Carbon Sequestration in Zoysiagrass Turf under Different Irrigation and Fertilization Management Regimes

Braun, R. and Bremer, D. (2019)

Agrosystems, Geosciences and Environment


Carbon dioxide (CO2) is an important greenhouse gas (GHG) implicated in climate change. Turfgrass covers an estimated 12.8 to 20 million ha in the United States and has the capacity to sequester or emit significant amounts of CO2 from/into the atmosphere. Our objective was to evaluate irrigation and N fertilization management practices that may increase sequestration of atmospheric CO2 in turf soils.
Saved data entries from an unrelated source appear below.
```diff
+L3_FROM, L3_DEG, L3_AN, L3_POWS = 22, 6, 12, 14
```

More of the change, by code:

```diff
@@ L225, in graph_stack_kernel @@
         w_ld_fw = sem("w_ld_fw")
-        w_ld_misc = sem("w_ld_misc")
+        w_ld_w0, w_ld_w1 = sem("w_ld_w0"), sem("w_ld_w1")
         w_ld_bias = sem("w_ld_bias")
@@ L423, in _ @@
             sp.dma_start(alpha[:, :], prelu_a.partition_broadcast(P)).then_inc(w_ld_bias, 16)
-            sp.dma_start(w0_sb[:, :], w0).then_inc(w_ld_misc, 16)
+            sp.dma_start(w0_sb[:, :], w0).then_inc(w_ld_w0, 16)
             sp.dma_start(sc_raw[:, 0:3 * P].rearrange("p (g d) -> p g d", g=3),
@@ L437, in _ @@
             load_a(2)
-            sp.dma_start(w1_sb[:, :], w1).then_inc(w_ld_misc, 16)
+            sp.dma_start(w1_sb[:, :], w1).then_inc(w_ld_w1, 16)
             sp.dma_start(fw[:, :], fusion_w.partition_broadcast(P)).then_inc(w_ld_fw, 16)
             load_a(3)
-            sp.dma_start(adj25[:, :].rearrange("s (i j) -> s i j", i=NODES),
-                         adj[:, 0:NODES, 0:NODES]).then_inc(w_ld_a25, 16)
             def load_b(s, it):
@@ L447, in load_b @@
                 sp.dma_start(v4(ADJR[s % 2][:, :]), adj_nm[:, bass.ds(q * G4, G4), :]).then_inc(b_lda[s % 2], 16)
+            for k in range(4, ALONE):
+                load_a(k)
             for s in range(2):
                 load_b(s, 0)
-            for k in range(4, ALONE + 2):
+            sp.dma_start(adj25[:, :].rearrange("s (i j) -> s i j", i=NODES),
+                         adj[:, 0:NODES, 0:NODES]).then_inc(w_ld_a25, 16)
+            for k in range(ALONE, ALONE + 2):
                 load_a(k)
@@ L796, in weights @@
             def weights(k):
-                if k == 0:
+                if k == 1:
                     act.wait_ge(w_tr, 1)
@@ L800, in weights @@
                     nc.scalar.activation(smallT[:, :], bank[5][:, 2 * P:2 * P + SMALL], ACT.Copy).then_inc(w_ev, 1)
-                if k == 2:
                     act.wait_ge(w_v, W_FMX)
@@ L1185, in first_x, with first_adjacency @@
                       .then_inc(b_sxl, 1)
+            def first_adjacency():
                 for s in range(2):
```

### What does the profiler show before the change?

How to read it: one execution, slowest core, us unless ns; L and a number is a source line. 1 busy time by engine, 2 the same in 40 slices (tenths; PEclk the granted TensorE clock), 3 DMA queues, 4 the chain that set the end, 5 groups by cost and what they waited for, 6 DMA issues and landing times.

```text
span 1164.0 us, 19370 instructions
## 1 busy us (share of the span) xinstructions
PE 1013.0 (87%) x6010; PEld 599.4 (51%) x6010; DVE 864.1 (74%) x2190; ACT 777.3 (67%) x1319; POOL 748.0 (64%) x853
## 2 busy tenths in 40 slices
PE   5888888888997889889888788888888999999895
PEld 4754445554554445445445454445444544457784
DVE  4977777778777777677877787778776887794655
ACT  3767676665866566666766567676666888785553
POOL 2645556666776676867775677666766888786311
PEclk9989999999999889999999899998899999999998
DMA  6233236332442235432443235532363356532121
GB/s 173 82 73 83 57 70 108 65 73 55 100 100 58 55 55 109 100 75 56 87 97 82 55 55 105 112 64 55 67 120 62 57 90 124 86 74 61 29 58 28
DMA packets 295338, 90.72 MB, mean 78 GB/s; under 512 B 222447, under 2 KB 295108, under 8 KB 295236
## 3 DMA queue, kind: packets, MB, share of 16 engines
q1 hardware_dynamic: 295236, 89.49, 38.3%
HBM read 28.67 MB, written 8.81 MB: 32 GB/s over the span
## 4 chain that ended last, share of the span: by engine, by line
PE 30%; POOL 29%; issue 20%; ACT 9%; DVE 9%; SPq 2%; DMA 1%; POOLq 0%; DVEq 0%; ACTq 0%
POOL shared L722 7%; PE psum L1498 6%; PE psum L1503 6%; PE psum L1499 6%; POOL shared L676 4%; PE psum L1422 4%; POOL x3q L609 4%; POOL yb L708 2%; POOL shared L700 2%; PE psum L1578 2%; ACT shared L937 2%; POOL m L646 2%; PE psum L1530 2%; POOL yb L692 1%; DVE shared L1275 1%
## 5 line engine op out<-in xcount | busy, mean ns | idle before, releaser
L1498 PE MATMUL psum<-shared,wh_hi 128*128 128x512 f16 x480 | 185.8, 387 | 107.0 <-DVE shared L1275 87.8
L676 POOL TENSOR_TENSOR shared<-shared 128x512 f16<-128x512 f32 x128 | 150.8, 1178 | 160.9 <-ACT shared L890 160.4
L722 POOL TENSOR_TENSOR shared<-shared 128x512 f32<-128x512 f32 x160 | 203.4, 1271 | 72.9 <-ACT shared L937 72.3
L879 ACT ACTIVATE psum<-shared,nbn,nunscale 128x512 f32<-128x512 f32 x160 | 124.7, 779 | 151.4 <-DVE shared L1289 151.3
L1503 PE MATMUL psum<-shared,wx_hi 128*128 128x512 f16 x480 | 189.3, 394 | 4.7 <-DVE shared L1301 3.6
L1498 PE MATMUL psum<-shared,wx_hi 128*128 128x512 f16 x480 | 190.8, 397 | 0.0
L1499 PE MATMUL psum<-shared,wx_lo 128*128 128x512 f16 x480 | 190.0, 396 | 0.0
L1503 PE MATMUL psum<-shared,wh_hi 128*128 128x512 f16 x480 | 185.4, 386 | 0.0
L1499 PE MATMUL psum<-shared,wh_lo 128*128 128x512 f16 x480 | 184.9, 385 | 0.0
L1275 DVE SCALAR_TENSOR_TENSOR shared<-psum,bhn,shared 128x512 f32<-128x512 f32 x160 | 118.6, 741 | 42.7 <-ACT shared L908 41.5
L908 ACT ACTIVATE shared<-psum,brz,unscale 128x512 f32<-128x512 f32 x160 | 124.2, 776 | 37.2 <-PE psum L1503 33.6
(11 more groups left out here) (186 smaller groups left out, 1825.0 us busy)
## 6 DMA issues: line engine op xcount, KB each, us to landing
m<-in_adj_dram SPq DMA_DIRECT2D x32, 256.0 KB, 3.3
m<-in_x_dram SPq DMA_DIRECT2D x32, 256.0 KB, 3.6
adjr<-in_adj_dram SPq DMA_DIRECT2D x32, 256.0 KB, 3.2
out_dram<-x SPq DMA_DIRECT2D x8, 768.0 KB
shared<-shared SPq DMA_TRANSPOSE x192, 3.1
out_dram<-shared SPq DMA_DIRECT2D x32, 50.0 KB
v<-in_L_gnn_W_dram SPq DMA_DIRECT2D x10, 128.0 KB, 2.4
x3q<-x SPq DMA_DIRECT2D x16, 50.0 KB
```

The rate of change in soil organic carbon (SOC) at 0 to 30 cm was investigated under two management regimes in ‘Meyer’ zoysiagrass (Zoysia japonica Steud.). A high management input (HMI) (urea + medium irrigation) and low management input regime (LMI) (unfertilized [no N fertilizer] + low irrigation) were implemented. Hidden carbon costs (HCC) of maintenance practices and nitrous oxide emissions (another GHG) were estimated to account for energy expended in Mg of carbon equivalents (CE) ha–1 yr–1. Prior to subtracting HCC, average gross C sequestration rates were not statistically different at 1.046 and 0.976 Mg C ha–1 yr–1 in HMI and LMI, respectively. Once total estimated HCC was included, the average net sequestration rate was 0.412 and 0.616 Mg C ha–1 yr–1 in HMI and LMI, respectively, with no statistical differences. Results indicate that under the conditions of this study, a higher-input management regime will not increase net C sequestration compared with a low management input regime. Further research is required over additional turfgrass species and management regimes to develop management practices that increase C sequestration.